En lo concerniente a la pretensión de reintegro en virtud de la sustitución patronal entre Inravisión y RTVC, afirmó, que no era procedente, por no haberse demostrado la continuidad en la prestación del servicio por parte de los trabajadores a la nueva entidad, mediante el mismo contrato de trabajo, lo cual es un elemento esencial para la configuración de la mencionada figura; y que por el contrario, se probó, que los cargos de los demandantes fueron suprimidos, y por ende, se extinguieron sus contratos de trabajo.

Respecto a las diferencias salariales y prestacionales, el despido injusto y la indemnización moratoria, sostuvo, que la razón del a quo para negar lo solicitado, fue, la ausencia de prueba documental que permitiera determinar la forma en que Inravisión les liquidó cada una de las prestaciones sociales, lo que hacía imposible establecer cuáles conceptos fueron o no tenidos en cuenta; aspecto que quedó incólume en el escrito de apelación. De otra parte, en cuanto a los incrementos previstos en el art. 56 de la convención colectiva de trabajo, manifestó, que la prueba documental allegada, era insuficiente para determinar si los mismos fueron o no aplicados por la demandada, toda vez que « […] los desprendibles de pago de nómina allegados al expediente, corresponden al año 2004 […] circunstancia que impide conocer el comportamiento de los salarios para los años anteriores, es decir, de 1999 a 2003, aunado a que la demanda (sic) al contestar la demanda señaló que el pago fue realizado en debida forma (fol.884)».

RECURSO DE CASACIÓN Interpuesto por los demandantes, concedidos por el Tribunal y admitido por la Corte, se procede a resolver.

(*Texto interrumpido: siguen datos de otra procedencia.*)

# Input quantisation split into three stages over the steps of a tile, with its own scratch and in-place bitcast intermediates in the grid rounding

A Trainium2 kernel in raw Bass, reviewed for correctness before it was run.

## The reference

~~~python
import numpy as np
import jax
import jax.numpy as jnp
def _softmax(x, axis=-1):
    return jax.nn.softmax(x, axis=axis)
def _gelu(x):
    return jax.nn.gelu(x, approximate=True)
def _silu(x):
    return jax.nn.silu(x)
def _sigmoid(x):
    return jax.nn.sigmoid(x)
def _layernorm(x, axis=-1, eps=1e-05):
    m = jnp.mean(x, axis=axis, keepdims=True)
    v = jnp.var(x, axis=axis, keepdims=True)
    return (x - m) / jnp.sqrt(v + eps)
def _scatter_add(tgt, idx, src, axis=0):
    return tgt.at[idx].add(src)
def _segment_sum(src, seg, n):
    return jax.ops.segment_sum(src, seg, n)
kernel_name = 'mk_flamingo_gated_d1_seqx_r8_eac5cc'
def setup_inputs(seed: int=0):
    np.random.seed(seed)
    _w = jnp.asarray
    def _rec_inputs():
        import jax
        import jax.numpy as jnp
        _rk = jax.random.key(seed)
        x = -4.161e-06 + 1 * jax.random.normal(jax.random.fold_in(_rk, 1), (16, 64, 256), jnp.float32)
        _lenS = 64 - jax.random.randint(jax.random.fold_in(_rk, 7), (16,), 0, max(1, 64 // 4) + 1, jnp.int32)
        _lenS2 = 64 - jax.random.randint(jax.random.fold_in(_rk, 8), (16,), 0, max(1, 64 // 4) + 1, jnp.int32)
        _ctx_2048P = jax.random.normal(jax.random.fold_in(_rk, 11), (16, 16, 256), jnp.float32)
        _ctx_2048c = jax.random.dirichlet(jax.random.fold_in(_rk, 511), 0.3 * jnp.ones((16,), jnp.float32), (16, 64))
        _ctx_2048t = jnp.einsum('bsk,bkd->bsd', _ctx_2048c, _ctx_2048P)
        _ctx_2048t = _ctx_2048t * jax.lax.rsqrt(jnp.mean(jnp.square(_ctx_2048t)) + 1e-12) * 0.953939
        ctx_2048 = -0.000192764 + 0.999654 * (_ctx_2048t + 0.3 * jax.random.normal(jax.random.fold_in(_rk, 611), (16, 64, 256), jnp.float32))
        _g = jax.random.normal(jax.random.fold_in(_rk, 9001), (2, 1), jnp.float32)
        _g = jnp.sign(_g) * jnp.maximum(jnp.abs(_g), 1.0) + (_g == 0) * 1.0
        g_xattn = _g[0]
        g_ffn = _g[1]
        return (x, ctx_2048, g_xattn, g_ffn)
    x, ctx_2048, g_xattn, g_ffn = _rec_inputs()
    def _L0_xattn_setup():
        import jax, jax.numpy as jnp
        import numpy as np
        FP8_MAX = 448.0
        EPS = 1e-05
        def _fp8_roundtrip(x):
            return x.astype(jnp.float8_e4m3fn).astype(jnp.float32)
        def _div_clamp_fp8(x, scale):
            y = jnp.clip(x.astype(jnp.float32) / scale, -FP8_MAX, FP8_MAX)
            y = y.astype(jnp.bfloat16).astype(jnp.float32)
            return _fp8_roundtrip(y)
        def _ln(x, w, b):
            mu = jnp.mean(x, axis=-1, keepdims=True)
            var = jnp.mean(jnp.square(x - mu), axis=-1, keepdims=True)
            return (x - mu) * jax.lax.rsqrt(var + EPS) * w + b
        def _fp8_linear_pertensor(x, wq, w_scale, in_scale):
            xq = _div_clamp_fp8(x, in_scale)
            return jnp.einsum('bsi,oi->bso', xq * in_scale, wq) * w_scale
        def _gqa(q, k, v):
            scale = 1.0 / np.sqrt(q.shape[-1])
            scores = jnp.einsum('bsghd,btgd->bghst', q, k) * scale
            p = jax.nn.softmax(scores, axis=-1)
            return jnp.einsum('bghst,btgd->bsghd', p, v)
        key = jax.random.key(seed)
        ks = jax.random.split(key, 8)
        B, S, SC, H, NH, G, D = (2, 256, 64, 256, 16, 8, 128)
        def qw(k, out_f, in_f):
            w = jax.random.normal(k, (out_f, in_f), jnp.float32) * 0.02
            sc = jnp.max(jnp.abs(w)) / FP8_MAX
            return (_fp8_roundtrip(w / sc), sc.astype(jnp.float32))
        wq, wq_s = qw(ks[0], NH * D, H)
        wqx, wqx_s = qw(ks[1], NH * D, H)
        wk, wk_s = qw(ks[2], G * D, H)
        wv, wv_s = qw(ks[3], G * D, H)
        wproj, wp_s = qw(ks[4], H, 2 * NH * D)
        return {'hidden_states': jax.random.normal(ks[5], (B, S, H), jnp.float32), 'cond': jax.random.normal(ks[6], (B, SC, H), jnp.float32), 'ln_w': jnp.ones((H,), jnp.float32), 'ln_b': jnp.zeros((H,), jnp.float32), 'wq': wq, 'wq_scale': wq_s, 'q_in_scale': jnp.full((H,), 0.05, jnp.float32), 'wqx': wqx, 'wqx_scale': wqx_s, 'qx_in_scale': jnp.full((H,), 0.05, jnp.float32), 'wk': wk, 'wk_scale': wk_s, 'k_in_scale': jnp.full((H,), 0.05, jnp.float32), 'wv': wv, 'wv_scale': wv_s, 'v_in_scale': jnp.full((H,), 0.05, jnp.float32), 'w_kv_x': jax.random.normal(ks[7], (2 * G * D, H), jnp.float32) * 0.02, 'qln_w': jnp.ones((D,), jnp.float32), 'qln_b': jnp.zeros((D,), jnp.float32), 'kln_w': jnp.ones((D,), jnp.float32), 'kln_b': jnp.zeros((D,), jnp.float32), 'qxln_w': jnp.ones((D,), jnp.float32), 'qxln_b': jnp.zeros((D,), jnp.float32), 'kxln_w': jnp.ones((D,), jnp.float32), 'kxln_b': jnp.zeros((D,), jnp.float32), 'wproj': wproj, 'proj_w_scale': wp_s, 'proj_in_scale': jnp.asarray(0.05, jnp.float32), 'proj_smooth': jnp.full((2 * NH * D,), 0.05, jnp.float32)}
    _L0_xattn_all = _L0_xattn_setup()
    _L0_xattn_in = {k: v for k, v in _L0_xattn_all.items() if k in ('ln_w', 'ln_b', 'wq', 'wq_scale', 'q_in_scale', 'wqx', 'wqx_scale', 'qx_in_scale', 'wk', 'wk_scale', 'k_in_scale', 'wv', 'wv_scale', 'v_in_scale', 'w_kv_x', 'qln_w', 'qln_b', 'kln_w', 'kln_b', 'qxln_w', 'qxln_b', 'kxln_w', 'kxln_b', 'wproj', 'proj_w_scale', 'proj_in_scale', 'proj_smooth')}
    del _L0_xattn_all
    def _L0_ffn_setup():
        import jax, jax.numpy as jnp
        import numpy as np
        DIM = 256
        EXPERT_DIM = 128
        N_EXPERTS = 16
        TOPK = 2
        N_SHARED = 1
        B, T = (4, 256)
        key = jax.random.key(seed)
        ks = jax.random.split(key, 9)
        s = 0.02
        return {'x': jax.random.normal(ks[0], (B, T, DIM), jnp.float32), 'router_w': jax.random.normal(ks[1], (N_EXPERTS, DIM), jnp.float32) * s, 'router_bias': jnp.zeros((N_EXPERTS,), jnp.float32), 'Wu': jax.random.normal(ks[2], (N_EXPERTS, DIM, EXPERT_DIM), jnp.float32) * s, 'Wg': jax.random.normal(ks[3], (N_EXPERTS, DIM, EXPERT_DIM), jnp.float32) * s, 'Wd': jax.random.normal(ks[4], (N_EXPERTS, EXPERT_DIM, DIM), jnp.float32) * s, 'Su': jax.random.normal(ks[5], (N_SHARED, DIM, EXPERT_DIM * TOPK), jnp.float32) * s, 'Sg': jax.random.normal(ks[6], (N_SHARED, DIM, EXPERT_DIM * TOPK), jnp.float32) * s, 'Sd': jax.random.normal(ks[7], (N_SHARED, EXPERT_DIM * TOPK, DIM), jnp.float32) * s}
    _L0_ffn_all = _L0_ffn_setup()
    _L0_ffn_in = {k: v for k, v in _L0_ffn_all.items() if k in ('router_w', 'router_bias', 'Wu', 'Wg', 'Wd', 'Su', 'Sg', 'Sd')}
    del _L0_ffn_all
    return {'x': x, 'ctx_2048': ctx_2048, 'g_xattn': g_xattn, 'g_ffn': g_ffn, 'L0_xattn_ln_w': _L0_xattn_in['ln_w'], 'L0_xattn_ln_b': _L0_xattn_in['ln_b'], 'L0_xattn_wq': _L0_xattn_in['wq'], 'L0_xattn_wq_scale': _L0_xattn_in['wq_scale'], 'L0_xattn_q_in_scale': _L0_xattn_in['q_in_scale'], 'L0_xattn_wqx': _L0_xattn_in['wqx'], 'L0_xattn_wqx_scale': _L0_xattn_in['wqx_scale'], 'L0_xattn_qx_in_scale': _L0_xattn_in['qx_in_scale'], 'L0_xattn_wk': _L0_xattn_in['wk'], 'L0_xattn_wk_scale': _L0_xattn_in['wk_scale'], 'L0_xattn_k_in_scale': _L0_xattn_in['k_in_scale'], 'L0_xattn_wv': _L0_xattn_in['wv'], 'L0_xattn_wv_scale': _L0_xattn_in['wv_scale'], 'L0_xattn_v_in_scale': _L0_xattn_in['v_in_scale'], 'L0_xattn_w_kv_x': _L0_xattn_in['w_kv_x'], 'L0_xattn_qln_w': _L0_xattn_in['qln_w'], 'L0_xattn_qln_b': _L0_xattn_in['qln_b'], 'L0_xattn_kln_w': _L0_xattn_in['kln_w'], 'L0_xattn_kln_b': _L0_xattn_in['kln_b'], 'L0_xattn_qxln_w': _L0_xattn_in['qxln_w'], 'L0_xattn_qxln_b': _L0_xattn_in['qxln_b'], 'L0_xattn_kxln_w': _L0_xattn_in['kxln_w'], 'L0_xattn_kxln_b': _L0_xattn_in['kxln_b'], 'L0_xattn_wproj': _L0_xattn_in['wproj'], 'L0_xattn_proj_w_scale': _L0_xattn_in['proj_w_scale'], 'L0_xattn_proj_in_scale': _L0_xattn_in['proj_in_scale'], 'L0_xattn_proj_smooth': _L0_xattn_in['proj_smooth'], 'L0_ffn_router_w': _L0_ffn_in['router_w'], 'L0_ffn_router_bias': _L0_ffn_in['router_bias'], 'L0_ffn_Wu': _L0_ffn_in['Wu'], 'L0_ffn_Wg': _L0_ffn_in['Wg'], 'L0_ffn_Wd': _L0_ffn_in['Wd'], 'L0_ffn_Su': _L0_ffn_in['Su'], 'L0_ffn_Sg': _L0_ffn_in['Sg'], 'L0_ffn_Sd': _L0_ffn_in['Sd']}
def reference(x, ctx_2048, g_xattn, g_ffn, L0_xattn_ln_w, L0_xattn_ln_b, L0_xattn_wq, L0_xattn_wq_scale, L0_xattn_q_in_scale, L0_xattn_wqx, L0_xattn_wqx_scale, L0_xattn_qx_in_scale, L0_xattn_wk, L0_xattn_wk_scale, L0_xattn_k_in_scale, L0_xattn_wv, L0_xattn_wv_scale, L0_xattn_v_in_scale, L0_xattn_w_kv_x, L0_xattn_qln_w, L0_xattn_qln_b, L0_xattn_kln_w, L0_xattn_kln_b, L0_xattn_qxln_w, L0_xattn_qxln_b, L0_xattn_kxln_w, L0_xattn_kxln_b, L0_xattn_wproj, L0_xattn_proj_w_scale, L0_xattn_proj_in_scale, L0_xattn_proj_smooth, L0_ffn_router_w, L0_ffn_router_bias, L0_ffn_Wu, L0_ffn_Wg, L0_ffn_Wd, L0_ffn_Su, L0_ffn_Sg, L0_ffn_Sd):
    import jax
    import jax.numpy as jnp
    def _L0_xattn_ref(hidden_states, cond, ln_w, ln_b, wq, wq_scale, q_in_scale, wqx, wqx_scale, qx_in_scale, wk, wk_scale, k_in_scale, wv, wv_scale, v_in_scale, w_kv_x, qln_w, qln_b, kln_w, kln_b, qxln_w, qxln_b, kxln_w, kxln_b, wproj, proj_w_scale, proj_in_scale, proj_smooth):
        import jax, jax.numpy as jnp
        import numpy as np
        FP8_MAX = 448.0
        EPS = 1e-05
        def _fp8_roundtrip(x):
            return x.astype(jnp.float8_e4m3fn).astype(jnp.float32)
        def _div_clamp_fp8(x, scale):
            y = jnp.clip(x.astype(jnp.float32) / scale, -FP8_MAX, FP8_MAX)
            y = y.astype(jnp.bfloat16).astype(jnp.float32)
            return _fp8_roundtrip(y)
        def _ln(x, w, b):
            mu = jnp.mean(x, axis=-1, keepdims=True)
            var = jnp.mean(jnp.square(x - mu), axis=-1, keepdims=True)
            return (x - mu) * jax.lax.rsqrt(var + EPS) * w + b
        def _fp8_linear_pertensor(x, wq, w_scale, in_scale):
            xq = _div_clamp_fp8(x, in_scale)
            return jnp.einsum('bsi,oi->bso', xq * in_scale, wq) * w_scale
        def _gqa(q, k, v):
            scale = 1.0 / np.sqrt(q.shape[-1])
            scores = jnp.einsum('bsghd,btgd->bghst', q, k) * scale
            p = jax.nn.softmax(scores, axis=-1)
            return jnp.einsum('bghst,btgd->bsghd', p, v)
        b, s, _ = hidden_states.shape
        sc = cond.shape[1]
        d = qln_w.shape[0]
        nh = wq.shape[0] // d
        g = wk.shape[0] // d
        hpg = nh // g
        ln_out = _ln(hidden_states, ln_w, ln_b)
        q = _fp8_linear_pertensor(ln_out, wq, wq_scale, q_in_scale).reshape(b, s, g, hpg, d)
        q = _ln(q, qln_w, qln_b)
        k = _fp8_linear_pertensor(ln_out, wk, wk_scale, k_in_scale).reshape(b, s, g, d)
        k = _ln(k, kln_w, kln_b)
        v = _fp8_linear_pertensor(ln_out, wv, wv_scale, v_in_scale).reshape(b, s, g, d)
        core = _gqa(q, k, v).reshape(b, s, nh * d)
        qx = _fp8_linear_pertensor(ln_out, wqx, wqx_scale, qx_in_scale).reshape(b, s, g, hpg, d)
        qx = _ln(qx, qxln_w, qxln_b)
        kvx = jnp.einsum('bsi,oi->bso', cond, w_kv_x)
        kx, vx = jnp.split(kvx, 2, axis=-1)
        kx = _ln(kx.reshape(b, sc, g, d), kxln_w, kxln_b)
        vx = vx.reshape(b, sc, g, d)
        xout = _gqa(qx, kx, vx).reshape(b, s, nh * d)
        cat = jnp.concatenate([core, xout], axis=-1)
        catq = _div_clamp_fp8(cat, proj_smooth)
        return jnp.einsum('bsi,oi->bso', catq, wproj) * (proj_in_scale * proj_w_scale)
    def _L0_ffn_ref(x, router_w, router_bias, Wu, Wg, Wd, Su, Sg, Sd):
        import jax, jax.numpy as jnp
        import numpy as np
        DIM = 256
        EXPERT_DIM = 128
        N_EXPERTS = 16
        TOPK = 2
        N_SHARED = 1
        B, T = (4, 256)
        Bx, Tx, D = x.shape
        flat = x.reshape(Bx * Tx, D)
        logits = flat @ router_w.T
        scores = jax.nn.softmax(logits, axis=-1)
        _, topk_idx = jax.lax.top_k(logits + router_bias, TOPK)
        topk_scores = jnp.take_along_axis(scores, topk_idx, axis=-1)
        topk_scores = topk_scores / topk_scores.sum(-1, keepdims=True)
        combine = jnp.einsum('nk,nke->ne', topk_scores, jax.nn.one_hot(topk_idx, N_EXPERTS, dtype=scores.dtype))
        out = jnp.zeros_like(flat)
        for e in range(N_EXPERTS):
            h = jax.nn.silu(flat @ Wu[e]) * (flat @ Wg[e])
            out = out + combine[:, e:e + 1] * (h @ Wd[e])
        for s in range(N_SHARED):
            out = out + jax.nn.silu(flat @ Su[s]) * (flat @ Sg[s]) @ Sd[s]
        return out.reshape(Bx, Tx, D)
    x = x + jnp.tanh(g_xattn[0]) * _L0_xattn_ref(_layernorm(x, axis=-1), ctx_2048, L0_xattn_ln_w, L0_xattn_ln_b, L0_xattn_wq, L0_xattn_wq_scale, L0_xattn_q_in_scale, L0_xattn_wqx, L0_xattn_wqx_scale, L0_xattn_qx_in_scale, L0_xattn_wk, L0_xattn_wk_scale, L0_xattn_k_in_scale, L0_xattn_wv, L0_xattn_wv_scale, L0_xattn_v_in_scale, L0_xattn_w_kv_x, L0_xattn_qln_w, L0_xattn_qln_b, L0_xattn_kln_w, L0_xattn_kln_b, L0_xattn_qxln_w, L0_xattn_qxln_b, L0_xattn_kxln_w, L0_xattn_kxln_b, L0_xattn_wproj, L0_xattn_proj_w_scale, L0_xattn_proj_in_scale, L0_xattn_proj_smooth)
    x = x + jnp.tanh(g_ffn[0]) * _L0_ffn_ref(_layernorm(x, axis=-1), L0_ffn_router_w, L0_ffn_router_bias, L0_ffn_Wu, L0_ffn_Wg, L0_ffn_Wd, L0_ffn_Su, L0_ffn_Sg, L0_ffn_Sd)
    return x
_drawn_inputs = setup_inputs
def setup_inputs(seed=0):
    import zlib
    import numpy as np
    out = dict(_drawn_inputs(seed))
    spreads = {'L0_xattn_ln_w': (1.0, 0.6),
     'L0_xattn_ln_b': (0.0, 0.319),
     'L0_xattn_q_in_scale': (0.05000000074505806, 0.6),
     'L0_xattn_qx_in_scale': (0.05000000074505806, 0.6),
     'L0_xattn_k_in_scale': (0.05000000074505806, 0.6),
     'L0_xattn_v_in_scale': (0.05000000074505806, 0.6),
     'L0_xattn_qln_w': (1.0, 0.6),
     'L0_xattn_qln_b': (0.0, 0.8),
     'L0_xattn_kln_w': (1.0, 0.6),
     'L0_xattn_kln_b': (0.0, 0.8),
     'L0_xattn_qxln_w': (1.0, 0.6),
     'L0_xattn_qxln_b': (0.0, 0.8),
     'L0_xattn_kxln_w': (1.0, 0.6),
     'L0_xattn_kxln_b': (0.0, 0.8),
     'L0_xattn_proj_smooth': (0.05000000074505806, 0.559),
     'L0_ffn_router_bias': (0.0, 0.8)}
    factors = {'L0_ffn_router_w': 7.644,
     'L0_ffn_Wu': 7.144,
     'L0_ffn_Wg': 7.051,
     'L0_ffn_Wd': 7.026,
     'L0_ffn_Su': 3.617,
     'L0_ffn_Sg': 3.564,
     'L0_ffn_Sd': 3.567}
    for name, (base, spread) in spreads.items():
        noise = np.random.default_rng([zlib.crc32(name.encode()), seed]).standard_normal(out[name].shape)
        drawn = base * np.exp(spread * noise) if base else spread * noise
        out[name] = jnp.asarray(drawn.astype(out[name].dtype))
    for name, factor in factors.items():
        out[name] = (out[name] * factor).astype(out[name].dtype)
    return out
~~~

ALCANCE DE LA IMPUGNACIÓN Pretenden los recurrentes, que la Corte case la sentencia recurrida, para que en sede de instancia revoque la de primer grado, y declare: […] la excepción de inconstitucionalidad respecto del despido de los trabajadores por ser violatorio del artículo 77 de la Constitución Política, ordenando de igual manera la reliquidación de los salarios de los trabajadores demandantes, a partir del año 2001, teniendo en cuenta el aumento establecido en el artículo 56 de la última convención suscrita entre INRAVISIÓN y el Sindicato en representación de sus trabajadores, y la cual se encontraba vigente al momento del despido de los trabajadores demandantes.

Con tal propósito formularon dos cargos, los cuales fueron replicados por Radio Televisión Nacional de Colombia, y serán resueltos conjuntamente por existir similar motivación en cuanto a su resolución. CARGO PRIMERO Acusaron la sentencia de violar la ley sustancial por la vía indirecta: […] en la modalidad de FALTA DE APLICACIÓN de los artículos 4, 25, 53, 77 especialmente en el parágrafo, de la Constitución Política, en relación con el Decreto 3550 de octubre de 2004, y 4404 de diciembre de 2004, la comunicación remitida al trabajador el día 6 de enero de 2005, dándole efectos retroactivos de despido a partir del 31 de diciembre de 2004.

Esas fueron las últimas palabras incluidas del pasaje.